Rarely does one read pages like his, in which he speaks of faith, conversion, doctrine, as clear and incisive as they are devoid of any sentimentalistic and moralistic excess. This derives from Chesterton's careful reading of reality, who knows that the most deleterious consequence of de-Christianisation has not been the serious ethical loss, but the loss of reason, which can be summed up in this judgement of his: ‘The modern world has suffered a mental collapse, much more substantial than the moral collapse’. Faced with this scenario, Chesterton chooses Catholicism, and affirms that there are at least ten thousand reasons to justify this choice, all valid and well-founded, but all traceable to a single reason: that Catholicism is true, the responsibility and the task of the Church therefore consist in this: in the courage to believe, first of all, and then to point out the roads that lead to nothingness or destruction, to a blind wall or prejudice. ‘The Church,’ says Chesterton, ‘defends mankind from its worst enemies, those ancient monsters, hideous devourers that are the old errors.’
Chesterton was neither a philosopher, nor a theologian, but he led readers to reflection through his stories. And among the stories he most cherished were the detective stories.
He defended the reasons for detective stories in one of his essays, The Defendant: ‘It is not true that vulgar people prefer mediocre literature to works of great merit, nor that they like detective stories because they are literature of the lowest order. (..) It must be acknowledged that many detective stories overflow with exceptional crimes, just like a Shakespeare play. (..) Not only is the detective story a perfectly legitimate art form, but it has certain definite and real advantages as an instrument of the public welfare.’ For Chesterton, the detective novel offers us a realistic insight into human life, and is based on the fact that ‘morality is the darkest and boldest of plots’.
He learned to love and appreciate Catholicism before its doctrinal content, for those qualities of humility, simplicity and intelligence that he placed in the character of the detective priest.
In Father Brown there is never complacency about his own achievements: there is sorrow for all the evil in the world, a serene sorrow mitigated by the three theological virtues that he embodies with simplicity: faith, which never fails and which he communicates and transmits with naturalness; hope, which animates his activity as priest and investigator, with the intention of saving the sinner, if not preventing sin; charity, that is, love, the ability to offer God's forgiveness, the desire to see not the death (or punishment) of the guilty, but their conversion.
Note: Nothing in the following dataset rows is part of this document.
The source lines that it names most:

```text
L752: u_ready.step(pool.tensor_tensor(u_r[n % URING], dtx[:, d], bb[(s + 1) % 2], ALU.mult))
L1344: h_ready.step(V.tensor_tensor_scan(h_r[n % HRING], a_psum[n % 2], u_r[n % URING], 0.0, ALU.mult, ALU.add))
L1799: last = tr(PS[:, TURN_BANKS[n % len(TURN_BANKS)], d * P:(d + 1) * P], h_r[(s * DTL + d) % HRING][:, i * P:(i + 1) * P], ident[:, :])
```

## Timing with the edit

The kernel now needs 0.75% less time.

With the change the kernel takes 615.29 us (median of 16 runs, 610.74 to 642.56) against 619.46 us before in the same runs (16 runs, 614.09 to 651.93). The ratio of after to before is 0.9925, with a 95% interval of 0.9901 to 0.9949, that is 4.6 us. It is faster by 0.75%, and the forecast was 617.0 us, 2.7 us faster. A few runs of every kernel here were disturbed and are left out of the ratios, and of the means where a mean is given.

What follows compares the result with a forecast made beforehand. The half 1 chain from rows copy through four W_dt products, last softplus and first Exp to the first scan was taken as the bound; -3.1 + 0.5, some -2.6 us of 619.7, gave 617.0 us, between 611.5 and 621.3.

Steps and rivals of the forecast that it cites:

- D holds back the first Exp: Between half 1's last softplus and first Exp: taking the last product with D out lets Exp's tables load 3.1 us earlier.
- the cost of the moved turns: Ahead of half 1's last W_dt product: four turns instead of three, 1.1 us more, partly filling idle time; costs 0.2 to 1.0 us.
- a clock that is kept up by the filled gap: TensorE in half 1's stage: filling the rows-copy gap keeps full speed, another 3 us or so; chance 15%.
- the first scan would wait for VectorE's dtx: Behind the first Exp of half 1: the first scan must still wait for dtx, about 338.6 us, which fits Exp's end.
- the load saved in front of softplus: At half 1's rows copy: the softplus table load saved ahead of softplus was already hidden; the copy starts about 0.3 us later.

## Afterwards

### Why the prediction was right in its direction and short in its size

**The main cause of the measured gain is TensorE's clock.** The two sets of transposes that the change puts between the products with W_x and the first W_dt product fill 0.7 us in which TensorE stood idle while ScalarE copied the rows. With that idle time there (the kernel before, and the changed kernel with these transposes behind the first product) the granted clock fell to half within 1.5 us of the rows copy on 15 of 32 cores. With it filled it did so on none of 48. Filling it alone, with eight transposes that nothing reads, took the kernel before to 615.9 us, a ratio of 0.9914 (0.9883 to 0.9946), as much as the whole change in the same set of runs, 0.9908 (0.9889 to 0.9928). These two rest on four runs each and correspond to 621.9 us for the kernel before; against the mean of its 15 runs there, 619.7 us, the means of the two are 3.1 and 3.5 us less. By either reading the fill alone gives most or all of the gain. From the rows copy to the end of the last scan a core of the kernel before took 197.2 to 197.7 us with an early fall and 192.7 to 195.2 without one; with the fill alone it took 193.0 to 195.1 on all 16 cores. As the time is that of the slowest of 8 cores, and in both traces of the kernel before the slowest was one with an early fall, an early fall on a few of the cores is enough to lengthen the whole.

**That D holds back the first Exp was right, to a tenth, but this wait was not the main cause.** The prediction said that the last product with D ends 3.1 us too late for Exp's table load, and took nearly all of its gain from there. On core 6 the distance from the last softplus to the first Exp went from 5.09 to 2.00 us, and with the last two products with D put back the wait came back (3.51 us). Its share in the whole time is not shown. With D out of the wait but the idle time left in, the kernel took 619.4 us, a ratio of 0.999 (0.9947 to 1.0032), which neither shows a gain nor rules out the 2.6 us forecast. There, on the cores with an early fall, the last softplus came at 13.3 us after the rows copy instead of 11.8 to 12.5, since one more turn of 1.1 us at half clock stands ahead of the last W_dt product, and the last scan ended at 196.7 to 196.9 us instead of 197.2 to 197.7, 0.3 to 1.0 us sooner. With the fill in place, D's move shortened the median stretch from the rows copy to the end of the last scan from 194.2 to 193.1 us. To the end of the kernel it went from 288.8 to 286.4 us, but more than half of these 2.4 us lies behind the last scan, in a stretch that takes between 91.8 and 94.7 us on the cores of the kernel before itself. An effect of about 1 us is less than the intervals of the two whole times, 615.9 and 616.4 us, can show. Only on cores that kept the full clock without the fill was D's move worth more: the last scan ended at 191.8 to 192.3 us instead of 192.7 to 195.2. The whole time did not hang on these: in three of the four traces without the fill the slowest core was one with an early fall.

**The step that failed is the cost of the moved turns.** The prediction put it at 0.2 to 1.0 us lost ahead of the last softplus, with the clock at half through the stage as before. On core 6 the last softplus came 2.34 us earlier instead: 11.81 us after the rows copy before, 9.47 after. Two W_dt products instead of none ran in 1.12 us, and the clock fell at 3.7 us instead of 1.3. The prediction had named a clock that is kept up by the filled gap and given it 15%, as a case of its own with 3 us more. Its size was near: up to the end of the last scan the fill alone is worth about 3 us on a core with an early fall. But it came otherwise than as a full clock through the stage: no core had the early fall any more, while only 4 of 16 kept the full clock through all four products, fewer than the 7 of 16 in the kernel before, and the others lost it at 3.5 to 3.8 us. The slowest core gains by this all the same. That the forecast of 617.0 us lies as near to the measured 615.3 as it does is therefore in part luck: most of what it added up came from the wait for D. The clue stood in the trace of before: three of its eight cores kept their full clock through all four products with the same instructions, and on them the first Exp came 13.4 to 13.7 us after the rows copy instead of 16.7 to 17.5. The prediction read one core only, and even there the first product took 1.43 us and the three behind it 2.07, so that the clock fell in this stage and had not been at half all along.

‘The Church rejuvenates while the world grows old.’ So wrote Chesterton in one of his essays, noting that Christianity is a madness that heals while the whole world goes mad. What makes the Faith always young and attractive is the fact that Christ has given us a more reasonable way of living, more lucid and balanced in its judgments, healthier in its instincts, happier and more serene in the face of fate and death.